### SOURCE DATA
———

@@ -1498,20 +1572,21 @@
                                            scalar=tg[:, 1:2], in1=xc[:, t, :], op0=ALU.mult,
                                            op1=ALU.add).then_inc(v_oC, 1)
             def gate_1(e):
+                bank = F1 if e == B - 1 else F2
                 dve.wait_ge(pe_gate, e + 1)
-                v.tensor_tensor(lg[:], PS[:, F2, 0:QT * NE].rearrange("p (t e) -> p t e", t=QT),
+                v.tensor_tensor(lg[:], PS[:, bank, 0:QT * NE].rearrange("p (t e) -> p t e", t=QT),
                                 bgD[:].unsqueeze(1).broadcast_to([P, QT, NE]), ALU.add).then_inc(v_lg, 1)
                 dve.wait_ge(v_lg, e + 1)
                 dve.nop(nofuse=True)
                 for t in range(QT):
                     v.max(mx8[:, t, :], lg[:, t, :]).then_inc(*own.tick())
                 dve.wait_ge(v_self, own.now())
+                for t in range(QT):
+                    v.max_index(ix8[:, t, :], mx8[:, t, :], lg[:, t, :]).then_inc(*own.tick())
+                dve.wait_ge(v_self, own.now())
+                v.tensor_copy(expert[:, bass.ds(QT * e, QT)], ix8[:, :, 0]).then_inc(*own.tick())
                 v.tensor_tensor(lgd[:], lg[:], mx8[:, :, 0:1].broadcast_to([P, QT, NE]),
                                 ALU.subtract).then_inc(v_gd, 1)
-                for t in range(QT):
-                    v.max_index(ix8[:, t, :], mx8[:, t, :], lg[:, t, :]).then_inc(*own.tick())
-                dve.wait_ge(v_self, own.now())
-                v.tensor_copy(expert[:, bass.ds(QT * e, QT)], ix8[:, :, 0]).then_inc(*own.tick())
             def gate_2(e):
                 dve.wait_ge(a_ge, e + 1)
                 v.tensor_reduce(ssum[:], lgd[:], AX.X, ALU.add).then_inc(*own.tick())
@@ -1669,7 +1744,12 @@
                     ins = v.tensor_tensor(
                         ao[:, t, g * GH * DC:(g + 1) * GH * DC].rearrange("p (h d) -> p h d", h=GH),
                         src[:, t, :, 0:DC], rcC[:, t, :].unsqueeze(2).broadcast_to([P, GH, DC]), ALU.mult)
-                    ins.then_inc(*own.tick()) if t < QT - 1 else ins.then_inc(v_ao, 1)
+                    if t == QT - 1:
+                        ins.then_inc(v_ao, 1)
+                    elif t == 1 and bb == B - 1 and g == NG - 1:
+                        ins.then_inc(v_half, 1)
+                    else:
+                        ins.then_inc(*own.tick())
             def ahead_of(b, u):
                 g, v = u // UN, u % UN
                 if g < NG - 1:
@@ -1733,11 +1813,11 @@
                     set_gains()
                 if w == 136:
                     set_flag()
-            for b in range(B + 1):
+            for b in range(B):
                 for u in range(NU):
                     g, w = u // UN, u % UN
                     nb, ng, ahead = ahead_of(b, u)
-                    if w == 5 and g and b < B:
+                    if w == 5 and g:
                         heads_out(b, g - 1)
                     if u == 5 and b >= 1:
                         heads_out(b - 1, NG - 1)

———

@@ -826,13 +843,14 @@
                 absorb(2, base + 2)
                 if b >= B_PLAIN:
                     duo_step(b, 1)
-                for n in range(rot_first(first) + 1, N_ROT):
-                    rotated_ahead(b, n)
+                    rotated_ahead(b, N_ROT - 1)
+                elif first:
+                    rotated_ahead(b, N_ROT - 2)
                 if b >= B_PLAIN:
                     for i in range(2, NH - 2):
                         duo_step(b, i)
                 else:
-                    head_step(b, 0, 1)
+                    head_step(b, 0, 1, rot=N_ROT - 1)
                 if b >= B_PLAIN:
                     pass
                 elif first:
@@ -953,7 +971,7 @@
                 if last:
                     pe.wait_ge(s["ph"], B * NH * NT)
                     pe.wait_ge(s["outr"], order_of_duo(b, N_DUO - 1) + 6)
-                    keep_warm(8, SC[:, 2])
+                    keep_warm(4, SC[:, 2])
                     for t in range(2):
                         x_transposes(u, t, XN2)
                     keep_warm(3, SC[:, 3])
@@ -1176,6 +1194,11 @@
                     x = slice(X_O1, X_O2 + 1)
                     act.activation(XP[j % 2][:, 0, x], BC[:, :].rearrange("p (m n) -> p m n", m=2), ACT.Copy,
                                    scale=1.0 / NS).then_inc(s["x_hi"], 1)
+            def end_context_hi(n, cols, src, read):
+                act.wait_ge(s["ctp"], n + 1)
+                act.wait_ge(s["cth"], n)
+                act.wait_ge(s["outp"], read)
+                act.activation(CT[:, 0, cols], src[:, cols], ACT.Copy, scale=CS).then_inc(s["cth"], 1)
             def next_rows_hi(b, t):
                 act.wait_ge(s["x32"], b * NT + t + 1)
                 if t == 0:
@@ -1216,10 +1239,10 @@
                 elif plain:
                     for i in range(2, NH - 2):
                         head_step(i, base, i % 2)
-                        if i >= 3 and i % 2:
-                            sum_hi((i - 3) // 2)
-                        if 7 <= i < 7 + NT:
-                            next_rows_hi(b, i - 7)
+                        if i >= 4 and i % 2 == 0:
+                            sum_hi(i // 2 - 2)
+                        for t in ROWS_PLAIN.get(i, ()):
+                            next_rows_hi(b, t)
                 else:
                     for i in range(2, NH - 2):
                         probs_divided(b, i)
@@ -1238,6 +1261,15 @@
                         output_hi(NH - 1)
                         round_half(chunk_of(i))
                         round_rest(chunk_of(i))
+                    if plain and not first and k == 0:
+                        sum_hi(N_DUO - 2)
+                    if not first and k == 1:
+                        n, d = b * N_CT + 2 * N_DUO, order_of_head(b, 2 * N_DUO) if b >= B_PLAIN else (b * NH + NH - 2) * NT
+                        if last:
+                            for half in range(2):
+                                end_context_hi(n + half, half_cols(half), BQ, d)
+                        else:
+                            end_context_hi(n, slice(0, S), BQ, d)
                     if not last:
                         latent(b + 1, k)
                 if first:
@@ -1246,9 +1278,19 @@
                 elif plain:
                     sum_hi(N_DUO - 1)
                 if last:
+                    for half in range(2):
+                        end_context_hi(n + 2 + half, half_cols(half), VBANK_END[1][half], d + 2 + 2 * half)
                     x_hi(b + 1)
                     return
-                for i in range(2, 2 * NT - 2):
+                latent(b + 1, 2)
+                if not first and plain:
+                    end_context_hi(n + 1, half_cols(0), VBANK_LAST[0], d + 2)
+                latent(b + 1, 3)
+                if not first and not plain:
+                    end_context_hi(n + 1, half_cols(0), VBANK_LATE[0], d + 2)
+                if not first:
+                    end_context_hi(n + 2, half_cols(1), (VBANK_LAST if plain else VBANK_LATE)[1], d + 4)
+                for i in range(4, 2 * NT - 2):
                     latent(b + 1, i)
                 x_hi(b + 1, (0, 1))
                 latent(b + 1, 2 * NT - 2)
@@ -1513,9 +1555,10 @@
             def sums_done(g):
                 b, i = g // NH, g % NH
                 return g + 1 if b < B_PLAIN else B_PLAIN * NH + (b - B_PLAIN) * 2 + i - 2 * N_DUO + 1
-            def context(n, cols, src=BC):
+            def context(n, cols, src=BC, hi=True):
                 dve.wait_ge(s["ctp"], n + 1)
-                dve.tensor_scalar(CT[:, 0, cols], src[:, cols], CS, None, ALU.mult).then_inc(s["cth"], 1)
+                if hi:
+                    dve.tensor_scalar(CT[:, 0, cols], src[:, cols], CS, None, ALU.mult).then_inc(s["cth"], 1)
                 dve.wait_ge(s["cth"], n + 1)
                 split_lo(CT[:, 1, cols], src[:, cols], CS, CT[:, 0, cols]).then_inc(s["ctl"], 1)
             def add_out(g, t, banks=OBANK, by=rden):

———

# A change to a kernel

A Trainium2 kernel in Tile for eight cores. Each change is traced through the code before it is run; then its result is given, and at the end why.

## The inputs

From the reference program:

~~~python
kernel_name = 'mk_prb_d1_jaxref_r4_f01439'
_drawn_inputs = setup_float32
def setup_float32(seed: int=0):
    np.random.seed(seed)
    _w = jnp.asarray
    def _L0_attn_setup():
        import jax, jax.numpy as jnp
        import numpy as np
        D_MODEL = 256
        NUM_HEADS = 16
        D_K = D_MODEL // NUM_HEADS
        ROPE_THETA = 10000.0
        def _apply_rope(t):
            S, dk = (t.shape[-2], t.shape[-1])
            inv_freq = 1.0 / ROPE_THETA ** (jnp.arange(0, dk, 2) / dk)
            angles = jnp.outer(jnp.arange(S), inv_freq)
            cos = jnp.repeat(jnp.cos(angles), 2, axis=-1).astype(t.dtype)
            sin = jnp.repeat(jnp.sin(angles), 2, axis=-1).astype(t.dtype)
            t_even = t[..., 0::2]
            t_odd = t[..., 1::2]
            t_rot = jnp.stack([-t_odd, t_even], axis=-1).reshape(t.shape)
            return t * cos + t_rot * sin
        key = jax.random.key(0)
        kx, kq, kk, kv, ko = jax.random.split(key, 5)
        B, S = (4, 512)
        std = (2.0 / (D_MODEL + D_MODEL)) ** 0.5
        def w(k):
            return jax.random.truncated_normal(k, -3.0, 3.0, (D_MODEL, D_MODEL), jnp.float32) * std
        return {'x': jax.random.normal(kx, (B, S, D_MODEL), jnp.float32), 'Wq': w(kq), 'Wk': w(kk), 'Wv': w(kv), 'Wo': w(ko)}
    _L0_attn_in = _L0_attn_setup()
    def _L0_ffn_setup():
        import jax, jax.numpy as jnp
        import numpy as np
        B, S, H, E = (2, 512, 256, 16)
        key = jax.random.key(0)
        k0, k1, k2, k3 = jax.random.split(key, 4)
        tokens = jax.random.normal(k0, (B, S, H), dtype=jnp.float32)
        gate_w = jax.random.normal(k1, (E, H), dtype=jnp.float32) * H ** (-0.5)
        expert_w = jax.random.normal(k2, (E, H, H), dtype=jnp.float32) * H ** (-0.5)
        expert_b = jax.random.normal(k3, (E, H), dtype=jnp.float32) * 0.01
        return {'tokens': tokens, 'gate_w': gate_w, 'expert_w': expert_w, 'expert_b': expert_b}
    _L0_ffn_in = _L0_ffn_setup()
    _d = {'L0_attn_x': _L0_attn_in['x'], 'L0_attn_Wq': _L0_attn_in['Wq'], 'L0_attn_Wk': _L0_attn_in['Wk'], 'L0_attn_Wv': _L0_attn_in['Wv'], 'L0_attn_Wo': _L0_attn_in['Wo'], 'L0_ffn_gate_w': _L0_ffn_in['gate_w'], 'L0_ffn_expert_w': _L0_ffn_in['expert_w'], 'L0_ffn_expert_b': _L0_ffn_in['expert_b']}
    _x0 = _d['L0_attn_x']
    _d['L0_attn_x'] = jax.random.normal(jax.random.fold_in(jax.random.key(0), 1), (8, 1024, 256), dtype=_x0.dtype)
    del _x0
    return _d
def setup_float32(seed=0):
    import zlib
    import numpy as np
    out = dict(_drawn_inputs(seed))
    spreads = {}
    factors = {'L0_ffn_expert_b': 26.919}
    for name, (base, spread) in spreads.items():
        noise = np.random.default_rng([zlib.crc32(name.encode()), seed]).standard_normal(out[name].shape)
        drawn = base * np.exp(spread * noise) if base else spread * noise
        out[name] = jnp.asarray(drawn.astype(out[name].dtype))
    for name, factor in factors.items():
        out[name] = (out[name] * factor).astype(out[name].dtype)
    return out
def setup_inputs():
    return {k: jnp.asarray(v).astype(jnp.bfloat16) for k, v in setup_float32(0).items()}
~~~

———

### YOUR TASK
What is needed is a verbatim copy of every line in the records above from the one containing "-1498,20 +1572,21 @@" down to the one containing "dve.wait_ge(pe_gate, e + 1)", both included, and nothing more.

### ANSWER TO THE PROBLEM
@@ -1498,20 +1572,21 @@
                                            scalar=tg[:, 1:2], in1=xc[:, t, :], op0=ALU.mult,
                                            op1=ALU.add).then_inc(v_oC, 1)
             def gate_1(e):
+                bank = F1 if e == B - 1 else F2
                 dve.wait_ge(pe_gate, e + 1)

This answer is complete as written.